Cuando evitamos asumir la responsabilidad de nuestros errores e intentamos encubrirlos con medias verdades y falsedades absolutas, tejemos una densa red de engaños en la que nos perdemos. Es posible que comencemos a creernos las mentiras que hemos contado, incluso cuando no tienen sentido. Podemos destruir nuestras relaciones con otras personas y arruinar nuestra reputación. Pero el peor daño es que desperdiciamos el poder personal que podríamos haber usado para soñar un mundo de belleza y hacerlo realidad.
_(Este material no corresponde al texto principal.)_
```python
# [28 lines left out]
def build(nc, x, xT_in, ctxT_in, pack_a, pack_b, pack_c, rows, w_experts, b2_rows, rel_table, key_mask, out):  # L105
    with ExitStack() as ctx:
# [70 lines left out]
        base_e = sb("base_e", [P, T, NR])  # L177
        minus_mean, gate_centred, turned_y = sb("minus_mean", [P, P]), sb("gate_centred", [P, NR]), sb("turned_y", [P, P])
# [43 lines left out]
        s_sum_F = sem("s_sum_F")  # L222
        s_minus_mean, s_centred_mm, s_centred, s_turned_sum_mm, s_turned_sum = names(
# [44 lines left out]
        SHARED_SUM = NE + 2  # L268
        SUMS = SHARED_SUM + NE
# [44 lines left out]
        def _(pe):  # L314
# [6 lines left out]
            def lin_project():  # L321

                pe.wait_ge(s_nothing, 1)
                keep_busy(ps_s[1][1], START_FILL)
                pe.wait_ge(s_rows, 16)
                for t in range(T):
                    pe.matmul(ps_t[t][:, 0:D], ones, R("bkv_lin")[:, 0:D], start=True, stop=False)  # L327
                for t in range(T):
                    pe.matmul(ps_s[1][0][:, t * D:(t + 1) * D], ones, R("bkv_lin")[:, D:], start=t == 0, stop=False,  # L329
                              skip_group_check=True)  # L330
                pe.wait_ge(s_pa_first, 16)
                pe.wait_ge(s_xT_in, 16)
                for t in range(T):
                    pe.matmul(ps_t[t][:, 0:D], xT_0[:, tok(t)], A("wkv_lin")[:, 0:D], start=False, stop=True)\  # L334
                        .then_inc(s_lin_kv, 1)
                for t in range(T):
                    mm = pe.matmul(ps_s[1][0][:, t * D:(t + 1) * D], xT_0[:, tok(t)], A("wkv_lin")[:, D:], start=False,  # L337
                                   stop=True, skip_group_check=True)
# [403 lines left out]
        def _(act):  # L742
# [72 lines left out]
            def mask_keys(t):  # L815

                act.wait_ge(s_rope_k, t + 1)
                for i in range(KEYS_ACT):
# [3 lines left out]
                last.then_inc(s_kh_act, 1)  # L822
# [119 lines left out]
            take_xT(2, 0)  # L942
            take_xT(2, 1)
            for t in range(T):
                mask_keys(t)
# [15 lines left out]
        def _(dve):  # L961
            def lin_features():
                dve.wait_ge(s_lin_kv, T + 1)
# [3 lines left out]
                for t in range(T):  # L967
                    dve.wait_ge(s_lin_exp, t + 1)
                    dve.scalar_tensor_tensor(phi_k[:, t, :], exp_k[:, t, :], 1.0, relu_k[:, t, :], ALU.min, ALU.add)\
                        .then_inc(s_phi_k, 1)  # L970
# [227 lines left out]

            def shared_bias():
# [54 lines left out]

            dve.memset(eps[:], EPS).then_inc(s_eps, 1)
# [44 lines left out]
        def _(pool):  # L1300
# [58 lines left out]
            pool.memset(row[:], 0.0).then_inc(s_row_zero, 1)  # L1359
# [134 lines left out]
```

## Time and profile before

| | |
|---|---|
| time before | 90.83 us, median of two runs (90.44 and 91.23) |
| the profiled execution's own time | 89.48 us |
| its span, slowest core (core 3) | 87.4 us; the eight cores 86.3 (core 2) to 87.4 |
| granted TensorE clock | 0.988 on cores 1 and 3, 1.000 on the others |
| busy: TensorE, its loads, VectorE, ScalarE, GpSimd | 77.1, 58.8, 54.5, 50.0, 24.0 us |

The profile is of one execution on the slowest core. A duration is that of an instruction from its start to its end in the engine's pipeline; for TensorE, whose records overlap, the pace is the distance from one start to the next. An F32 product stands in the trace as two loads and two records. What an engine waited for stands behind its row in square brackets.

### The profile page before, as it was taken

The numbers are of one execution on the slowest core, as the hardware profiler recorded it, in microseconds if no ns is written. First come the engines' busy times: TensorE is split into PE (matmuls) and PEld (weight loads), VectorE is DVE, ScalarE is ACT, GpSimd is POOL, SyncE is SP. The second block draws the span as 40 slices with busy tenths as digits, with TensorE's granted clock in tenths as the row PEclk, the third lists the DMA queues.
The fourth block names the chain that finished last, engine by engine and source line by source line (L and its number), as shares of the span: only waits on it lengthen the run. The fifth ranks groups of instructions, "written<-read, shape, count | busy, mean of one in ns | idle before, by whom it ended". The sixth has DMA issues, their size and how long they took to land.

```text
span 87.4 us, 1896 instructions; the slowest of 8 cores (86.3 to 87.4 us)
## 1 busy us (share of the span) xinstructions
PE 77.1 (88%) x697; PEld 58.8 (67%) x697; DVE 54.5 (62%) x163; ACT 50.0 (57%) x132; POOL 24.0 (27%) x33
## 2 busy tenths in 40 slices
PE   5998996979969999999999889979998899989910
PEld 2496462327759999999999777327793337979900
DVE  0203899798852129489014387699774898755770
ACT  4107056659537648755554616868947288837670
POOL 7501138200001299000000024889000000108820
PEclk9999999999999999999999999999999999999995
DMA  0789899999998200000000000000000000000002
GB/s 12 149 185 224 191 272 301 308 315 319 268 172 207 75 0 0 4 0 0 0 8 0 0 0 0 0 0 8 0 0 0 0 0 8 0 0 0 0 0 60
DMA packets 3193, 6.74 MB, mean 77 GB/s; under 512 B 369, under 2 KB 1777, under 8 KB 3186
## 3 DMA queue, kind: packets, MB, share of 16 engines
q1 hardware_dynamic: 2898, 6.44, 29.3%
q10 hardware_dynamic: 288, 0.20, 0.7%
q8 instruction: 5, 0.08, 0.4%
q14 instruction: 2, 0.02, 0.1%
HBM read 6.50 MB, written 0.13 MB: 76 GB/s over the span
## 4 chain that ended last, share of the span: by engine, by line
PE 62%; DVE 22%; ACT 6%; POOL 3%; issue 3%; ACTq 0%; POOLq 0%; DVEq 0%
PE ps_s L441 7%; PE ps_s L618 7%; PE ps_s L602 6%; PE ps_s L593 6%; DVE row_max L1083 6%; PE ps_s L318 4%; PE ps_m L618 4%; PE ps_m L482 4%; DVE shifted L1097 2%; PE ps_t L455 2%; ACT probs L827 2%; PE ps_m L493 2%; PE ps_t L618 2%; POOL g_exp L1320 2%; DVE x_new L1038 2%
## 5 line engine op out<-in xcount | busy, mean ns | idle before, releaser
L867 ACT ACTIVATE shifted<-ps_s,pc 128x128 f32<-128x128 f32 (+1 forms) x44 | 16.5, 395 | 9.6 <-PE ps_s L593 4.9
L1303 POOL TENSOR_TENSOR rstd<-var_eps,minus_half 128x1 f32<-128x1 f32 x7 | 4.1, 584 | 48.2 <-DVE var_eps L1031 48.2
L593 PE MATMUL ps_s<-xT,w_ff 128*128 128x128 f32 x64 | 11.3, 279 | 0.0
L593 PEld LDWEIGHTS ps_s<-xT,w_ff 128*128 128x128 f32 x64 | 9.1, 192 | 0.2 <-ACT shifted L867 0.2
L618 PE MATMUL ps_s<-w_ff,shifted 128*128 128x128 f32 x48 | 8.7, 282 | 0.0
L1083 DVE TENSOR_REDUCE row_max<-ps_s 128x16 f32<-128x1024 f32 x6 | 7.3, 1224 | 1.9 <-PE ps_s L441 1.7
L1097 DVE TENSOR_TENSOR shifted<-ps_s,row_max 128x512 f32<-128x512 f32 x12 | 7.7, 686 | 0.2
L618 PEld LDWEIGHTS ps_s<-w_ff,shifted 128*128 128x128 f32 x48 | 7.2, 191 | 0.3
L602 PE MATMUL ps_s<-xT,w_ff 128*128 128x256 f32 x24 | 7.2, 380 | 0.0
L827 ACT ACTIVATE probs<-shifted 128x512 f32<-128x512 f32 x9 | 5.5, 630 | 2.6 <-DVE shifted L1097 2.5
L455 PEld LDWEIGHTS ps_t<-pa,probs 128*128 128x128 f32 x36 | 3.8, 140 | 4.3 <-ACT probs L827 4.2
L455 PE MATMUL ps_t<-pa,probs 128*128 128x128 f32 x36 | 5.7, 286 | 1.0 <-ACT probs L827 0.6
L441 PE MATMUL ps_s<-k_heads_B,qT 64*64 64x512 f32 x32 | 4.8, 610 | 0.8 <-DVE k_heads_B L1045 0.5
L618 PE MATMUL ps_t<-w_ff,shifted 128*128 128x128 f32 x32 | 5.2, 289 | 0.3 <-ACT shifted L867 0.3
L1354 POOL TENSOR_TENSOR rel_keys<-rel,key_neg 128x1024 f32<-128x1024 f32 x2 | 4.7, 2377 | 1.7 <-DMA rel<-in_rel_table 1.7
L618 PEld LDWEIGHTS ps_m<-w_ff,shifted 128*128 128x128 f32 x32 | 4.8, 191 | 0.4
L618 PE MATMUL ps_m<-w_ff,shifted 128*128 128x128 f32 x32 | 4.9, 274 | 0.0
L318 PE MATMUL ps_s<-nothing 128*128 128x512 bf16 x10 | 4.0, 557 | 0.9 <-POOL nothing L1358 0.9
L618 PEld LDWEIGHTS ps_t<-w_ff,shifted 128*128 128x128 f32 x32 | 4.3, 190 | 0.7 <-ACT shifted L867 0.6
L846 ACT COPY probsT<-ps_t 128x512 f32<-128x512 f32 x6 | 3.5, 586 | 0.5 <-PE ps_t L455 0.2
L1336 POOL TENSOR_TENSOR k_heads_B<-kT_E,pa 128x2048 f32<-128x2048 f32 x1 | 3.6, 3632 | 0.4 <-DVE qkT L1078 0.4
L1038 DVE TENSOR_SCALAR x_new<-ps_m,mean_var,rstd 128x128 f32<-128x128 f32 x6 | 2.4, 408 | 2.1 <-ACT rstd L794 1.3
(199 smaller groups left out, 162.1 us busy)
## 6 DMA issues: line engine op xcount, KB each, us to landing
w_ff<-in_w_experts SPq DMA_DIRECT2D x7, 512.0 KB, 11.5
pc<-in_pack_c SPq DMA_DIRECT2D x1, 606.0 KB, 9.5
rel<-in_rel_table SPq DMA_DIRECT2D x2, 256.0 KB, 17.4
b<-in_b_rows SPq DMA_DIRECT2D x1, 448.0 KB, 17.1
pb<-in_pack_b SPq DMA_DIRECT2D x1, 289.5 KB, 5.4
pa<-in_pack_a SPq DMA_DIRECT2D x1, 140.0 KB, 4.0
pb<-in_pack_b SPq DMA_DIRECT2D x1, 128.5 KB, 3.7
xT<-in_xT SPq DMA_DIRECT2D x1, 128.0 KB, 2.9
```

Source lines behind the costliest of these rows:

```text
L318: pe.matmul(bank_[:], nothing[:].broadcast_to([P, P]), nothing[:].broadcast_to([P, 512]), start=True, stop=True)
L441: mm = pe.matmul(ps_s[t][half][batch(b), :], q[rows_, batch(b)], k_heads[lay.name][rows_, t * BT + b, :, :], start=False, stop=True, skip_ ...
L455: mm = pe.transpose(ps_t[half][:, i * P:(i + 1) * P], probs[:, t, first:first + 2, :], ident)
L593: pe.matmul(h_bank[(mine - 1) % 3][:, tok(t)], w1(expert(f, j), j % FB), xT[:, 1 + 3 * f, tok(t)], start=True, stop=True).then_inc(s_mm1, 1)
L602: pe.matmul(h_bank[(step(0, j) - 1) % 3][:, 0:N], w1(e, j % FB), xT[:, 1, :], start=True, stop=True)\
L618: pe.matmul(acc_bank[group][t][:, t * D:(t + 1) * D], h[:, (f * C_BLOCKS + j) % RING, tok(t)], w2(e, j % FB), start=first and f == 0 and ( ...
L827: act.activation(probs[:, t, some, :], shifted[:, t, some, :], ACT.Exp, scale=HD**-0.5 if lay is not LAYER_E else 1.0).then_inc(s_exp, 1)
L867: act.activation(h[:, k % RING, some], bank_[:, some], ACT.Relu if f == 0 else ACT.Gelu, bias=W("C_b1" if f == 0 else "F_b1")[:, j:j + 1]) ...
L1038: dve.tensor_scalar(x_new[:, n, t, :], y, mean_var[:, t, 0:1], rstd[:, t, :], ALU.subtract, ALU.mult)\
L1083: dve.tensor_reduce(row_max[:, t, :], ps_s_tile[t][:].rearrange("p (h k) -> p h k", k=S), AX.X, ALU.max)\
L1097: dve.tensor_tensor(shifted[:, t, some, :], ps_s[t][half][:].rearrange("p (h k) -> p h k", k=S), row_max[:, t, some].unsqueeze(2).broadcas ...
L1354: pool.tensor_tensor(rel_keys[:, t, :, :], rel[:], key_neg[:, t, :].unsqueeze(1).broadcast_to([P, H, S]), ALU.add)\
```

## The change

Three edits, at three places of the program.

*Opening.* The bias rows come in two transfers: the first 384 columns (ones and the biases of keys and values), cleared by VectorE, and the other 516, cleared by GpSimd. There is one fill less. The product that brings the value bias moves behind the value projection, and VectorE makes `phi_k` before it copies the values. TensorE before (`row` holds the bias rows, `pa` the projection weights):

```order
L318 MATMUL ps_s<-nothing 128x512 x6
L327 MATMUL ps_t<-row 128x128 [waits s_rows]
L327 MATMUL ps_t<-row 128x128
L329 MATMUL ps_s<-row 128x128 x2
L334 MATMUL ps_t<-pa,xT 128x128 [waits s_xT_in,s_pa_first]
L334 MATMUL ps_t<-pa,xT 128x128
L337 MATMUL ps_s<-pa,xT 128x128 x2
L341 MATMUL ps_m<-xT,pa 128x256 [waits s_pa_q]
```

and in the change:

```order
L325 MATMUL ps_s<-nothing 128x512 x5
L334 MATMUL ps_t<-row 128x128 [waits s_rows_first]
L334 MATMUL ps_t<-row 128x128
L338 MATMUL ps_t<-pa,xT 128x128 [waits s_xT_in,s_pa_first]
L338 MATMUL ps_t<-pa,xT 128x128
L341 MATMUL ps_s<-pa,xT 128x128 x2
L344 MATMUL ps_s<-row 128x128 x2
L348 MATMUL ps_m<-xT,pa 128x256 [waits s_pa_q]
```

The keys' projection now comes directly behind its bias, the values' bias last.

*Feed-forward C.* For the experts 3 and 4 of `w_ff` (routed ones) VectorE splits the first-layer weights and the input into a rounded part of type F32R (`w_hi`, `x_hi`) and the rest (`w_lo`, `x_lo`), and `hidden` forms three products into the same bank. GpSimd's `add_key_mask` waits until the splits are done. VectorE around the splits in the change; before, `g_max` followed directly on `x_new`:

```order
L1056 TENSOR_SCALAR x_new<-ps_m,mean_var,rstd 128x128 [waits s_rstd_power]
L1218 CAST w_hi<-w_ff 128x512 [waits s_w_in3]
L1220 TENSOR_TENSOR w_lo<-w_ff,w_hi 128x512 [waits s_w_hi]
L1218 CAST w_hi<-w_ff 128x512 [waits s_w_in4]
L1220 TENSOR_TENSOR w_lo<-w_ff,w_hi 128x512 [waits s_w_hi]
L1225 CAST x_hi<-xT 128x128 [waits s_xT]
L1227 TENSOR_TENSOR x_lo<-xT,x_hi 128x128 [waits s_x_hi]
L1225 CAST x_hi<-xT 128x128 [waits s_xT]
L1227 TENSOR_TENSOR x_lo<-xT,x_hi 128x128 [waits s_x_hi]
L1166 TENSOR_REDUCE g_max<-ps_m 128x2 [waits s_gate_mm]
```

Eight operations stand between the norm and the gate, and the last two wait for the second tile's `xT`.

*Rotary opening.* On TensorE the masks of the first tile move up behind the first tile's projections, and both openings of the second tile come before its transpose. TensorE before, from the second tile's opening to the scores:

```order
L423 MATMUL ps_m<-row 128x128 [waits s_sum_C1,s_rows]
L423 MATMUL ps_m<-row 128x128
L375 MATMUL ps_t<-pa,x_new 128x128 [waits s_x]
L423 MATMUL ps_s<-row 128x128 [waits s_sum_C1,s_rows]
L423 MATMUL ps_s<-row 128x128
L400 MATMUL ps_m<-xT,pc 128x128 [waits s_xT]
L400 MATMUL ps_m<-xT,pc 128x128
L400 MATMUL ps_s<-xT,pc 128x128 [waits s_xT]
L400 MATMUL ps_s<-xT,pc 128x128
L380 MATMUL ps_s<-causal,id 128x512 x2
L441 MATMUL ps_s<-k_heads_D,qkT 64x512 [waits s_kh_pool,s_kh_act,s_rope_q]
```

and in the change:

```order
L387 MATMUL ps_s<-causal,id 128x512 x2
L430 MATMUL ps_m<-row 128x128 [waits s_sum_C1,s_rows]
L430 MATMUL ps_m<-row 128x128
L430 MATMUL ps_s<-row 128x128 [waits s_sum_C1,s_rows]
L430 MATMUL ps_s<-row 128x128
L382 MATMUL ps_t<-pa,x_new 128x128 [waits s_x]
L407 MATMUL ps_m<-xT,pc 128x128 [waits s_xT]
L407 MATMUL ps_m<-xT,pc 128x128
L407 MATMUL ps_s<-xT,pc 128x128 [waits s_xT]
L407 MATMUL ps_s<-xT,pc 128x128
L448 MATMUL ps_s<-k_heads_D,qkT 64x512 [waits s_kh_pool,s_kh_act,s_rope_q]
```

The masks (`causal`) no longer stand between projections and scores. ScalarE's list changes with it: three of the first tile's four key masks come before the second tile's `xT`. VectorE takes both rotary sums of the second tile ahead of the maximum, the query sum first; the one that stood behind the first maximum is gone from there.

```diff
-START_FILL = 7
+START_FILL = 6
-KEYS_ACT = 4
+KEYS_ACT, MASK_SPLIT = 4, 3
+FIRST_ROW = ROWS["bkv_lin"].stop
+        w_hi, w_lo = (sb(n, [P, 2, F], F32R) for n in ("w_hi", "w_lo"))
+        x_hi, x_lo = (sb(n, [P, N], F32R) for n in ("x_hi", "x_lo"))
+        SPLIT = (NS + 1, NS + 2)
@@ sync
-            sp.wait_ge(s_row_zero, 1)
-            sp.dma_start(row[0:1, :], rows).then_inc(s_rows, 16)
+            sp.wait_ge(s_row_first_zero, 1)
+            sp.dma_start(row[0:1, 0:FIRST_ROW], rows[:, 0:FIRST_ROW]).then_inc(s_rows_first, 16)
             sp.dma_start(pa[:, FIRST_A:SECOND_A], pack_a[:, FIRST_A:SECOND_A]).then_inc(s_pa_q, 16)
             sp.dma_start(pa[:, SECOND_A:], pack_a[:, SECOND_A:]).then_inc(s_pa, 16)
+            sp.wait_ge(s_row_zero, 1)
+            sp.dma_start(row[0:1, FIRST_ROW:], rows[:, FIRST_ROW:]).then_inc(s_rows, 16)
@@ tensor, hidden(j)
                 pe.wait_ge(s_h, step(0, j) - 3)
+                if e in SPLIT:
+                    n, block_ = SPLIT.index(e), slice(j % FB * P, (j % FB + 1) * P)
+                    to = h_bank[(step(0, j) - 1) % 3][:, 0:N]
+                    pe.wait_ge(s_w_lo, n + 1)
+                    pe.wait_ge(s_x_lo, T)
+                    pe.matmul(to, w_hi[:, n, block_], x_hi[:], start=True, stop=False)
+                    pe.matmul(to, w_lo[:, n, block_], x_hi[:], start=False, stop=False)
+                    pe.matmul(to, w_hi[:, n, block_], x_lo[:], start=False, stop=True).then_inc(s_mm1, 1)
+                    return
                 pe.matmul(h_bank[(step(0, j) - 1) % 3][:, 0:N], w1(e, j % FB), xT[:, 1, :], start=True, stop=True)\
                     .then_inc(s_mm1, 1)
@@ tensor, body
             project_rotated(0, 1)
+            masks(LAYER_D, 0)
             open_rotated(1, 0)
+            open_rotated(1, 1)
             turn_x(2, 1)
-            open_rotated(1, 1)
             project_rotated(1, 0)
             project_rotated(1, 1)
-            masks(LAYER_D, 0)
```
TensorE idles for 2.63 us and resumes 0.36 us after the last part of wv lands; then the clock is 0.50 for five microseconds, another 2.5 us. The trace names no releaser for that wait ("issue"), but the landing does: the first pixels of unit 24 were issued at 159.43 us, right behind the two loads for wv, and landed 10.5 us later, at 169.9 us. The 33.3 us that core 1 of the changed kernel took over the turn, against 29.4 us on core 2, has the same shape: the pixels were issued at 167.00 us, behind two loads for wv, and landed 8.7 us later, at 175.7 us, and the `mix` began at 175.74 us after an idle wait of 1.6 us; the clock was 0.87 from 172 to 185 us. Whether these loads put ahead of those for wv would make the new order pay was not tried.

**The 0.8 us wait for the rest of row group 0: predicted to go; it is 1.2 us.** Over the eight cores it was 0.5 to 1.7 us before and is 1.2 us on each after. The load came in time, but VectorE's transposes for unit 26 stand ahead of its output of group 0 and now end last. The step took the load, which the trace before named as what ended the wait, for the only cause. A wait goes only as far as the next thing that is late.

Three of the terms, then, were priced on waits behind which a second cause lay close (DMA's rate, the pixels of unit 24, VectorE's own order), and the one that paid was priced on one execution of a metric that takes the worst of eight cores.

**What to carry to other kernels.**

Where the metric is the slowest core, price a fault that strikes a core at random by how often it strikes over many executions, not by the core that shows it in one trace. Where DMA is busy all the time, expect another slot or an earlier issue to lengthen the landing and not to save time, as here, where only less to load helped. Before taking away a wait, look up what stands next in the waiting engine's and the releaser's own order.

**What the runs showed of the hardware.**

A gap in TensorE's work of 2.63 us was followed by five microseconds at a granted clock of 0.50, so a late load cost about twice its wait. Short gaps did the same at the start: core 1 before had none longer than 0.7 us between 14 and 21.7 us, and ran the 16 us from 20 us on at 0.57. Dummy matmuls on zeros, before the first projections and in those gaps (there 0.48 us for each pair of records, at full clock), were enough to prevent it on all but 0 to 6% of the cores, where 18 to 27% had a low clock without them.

Responsabilizarte de tus errores significa no sólo reconocerlos sino también corregirlos. Recuerdo a un amigo mío que iba de puerta en puerta vendiendo un remedio para la enfermedad del olmo holandés en la década de los sesenta, cuando esta dolencia afectaba a muchos árboles de la ciudad. Mi amigo realmente creía en este remedio —de hecho, cuando unos meses después descubrió que no funcionaba, fue a ver de nuevo a cada uno de sus clientes para ofrecerles un reembolso.
Finalmente, ser fiel a tu palabra nunca significa dejar de expresarla. Es increíble la cantidad de agravios que pueden resolverse con un simple «perdóname». Durante muchos años, me sentí muy mal porque mi padre nunca me dijo: «te quiero». Pero más adelante, a lo largo de mi vida, cuando comprendí el elevado coste de no decir las cosas, le perdoné y sentí compasión por él. Comprendí lo difícil que debía de haberle resultado no ser capaz de expresar sus sentimientos.